## EXERCISE
State the number of lines with "against" in the listing, leaving out everything else.

## EXERCISE INPUTS
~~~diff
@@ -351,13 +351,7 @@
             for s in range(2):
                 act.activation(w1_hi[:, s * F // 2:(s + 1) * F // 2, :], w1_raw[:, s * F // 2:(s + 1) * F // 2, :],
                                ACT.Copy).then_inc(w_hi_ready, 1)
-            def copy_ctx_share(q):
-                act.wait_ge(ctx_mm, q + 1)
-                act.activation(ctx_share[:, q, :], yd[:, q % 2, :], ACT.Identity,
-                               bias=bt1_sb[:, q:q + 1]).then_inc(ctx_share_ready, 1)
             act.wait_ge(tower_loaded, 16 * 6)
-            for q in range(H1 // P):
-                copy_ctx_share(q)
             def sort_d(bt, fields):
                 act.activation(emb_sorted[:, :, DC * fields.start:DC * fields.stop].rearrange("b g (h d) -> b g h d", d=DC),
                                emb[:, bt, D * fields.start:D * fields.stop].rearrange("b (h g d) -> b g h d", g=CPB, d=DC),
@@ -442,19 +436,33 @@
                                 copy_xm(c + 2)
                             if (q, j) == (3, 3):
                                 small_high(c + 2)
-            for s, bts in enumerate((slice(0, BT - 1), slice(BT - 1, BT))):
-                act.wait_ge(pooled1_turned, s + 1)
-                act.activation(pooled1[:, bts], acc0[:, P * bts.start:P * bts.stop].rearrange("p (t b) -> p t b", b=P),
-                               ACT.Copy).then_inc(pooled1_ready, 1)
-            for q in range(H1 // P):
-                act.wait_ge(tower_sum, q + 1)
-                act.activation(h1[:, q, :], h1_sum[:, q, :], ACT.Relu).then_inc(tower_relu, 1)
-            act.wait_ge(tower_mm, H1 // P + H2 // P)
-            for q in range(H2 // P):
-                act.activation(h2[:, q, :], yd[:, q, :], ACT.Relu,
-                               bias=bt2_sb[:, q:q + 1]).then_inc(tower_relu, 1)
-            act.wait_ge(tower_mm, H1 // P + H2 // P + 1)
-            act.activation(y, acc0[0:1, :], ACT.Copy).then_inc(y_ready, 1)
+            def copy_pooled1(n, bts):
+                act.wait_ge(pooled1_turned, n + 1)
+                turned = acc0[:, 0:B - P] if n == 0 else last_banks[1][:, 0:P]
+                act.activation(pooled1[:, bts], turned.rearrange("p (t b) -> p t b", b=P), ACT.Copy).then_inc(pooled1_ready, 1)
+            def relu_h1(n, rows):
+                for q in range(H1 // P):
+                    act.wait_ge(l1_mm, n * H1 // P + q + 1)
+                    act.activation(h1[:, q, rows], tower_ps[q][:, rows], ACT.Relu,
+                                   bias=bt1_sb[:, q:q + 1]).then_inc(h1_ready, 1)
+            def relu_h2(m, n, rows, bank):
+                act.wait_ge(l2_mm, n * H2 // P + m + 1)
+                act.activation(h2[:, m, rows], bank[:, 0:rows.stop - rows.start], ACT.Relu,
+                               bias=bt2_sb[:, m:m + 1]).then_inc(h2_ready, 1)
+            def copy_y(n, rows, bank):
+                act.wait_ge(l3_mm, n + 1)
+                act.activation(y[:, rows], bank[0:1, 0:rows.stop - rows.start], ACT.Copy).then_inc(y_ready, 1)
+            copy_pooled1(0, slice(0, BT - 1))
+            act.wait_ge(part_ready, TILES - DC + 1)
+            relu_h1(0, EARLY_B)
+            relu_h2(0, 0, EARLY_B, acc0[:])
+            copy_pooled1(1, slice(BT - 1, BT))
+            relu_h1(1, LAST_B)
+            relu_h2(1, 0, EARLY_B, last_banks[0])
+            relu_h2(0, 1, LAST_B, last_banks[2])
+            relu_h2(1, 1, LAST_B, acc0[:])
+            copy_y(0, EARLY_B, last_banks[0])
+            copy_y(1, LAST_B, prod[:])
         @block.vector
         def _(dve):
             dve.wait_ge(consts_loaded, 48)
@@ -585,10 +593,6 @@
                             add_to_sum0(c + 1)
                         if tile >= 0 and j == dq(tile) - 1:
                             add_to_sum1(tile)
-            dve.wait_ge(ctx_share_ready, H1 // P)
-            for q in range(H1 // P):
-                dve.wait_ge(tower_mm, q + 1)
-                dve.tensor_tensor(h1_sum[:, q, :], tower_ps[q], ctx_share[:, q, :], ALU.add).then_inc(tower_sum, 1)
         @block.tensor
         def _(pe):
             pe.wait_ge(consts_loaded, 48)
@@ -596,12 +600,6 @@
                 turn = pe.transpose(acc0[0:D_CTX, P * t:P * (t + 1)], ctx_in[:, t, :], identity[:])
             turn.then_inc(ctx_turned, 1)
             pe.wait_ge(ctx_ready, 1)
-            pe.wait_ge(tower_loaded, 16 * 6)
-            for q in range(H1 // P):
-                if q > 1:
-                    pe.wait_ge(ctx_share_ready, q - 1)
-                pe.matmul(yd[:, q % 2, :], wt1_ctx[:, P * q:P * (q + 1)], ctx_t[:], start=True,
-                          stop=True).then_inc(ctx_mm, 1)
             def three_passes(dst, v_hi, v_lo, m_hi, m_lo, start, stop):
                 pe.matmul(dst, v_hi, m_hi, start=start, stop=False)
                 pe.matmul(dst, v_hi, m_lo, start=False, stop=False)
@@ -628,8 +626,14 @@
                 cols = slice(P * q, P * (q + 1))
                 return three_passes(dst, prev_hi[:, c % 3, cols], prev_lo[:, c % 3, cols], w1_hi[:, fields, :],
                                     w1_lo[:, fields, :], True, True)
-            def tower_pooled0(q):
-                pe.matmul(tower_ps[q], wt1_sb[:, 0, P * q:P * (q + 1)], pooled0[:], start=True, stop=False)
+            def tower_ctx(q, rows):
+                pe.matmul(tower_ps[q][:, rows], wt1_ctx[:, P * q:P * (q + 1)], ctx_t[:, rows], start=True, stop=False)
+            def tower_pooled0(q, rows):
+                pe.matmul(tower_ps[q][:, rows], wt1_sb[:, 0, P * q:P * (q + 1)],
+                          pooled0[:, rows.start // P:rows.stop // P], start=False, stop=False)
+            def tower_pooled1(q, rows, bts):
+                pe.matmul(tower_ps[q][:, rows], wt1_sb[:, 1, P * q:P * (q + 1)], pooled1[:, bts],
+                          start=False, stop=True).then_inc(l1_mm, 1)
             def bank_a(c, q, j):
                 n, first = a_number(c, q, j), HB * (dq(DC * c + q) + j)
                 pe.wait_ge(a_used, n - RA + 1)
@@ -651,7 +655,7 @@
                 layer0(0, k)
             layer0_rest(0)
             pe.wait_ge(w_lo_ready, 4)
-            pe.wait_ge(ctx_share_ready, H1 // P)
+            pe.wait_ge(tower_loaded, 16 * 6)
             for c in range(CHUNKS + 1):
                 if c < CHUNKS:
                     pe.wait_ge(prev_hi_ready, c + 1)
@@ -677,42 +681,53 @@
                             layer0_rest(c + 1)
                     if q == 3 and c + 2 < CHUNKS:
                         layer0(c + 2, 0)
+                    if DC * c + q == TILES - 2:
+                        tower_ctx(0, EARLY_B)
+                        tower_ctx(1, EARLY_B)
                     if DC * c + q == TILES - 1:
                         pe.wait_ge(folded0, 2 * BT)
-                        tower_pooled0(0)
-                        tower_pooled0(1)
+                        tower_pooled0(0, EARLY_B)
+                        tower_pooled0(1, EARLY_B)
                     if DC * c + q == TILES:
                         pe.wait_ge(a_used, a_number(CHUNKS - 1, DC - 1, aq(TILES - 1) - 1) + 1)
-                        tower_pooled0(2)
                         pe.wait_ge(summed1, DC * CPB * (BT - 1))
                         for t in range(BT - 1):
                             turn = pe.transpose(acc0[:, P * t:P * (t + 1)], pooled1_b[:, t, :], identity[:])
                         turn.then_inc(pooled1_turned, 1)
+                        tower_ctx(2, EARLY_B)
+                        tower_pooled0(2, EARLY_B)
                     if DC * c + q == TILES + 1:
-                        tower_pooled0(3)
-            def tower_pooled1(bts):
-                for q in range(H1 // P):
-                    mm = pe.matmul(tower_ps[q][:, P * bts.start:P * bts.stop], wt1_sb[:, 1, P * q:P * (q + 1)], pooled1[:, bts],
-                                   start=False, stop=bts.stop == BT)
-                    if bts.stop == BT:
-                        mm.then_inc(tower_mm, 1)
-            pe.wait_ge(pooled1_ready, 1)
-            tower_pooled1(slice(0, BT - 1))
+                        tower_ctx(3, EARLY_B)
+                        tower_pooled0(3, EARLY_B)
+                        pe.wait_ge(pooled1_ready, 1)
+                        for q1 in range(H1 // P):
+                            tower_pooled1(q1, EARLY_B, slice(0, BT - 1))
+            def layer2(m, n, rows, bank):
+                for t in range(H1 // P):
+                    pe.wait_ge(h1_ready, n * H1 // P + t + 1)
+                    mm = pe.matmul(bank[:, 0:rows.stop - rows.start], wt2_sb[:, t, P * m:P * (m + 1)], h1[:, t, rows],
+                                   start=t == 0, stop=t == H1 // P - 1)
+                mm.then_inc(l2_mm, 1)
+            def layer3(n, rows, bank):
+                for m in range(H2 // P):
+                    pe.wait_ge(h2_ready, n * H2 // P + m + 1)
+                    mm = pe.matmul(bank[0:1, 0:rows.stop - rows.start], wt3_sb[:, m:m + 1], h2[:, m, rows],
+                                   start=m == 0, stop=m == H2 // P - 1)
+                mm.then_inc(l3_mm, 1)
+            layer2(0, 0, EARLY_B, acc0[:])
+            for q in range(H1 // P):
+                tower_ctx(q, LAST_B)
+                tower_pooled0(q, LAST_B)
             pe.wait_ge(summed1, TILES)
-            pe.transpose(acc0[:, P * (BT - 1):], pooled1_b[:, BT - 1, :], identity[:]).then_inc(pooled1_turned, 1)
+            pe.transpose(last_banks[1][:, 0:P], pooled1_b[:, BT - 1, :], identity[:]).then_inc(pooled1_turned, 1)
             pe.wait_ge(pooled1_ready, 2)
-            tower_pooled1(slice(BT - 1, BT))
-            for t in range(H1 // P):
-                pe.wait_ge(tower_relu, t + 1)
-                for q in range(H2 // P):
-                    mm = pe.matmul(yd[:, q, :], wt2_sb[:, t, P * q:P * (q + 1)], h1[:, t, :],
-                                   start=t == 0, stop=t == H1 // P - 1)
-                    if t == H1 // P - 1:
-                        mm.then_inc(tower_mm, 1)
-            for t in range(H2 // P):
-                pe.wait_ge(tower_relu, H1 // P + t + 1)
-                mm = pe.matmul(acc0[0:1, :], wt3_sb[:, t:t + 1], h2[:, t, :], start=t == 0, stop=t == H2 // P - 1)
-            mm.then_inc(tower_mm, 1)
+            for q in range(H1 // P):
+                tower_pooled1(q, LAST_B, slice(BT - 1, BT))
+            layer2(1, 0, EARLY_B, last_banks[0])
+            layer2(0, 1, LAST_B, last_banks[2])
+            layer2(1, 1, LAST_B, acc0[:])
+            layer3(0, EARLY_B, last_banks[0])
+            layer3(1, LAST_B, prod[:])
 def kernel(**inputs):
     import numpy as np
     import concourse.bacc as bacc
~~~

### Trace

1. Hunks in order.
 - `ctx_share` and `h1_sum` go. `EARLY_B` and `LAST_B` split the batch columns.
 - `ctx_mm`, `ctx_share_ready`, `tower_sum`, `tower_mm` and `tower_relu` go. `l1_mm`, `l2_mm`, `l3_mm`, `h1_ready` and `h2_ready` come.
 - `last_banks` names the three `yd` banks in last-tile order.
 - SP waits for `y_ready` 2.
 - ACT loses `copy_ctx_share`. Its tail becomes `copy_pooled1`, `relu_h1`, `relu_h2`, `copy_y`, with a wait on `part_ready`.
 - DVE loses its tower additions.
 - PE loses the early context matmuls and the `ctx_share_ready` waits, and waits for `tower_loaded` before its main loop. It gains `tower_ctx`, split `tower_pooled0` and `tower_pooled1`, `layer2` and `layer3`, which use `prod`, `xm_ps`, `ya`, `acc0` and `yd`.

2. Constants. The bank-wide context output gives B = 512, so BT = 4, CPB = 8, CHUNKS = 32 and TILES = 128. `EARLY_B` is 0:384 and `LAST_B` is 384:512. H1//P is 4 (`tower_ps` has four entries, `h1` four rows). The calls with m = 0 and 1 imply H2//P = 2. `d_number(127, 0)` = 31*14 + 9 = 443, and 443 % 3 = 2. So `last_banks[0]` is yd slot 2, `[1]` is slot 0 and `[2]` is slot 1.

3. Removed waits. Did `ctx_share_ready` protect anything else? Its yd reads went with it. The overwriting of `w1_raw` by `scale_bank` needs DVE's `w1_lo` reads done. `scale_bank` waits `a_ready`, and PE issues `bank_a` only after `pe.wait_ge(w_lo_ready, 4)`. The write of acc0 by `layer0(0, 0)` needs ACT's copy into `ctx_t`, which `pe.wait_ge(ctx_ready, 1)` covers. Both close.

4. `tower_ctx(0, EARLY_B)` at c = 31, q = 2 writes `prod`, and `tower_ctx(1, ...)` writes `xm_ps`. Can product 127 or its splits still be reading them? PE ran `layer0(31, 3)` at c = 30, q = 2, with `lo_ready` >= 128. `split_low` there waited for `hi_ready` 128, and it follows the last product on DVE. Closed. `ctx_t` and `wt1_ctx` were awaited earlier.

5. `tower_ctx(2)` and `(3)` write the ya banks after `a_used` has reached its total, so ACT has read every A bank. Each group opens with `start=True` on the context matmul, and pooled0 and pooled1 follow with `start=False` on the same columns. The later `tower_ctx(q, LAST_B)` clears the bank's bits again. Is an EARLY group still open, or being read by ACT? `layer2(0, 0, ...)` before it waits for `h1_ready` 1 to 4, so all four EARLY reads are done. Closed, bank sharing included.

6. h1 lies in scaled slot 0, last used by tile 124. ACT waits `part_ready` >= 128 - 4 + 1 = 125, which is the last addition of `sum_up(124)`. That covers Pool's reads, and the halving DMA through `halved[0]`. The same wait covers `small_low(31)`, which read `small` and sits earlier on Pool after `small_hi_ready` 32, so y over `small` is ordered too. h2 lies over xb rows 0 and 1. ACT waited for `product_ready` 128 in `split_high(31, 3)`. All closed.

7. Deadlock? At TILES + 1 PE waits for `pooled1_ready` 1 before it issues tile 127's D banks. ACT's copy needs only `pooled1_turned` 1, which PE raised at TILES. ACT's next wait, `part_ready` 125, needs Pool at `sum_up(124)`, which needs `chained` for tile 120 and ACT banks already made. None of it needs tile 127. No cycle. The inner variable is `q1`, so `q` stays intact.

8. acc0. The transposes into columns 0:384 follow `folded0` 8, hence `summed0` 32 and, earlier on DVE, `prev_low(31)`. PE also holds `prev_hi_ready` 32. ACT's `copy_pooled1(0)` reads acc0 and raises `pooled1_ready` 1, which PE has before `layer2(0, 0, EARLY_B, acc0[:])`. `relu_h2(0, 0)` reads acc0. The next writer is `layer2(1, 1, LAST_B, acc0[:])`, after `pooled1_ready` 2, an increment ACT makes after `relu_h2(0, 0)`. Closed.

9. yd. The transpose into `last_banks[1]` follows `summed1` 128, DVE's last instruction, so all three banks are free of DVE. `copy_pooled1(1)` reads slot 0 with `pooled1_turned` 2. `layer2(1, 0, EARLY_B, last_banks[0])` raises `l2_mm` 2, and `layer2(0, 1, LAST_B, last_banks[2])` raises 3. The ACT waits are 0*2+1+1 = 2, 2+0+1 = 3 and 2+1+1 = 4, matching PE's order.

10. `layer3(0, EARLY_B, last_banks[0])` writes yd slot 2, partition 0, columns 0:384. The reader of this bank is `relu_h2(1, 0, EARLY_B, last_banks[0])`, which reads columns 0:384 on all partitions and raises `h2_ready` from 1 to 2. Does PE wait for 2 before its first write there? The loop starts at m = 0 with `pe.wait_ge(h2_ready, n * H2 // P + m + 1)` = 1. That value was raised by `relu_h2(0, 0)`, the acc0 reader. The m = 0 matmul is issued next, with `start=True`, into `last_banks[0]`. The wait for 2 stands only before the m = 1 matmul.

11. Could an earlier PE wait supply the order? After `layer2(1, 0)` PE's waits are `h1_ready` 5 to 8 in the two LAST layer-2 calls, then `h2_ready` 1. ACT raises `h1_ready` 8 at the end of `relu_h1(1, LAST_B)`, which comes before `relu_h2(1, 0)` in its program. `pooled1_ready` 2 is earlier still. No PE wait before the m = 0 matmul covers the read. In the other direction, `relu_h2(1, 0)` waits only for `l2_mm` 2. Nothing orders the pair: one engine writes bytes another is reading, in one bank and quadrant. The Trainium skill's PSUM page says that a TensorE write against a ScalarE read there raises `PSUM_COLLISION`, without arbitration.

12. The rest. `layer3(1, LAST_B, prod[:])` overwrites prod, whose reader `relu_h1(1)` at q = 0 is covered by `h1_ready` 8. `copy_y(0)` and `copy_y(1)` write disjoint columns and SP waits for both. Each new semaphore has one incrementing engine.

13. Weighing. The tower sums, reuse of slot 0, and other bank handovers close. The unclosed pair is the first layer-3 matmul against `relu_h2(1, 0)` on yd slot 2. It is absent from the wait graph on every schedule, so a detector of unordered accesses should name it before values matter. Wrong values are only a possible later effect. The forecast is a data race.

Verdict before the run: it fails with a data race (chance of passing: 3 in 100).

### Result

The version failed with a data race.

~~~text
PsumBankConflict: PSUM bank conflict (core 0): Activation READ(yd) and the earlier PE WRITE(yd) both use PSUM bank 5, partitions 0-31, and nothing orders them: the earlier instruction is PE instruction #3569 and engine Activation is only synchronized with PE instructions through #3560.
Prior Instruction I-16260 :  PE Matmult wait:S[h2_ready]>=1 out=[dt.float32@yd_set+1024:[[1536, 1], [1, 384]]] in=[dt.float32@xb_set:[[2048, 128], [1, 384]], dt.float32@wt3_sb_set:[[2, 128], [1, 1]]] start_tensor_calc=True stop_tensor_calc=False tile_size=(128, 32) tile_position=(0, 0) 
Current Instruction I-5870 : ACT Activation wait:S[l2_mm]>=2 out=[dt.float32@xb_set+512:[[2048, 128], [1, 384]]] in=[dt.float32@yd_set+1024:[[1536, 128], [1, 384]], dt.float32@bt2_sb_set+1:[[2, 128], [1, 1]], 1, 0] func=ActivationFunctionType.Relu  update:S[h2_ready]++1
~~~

## RESPONSE TO THIS TASK
2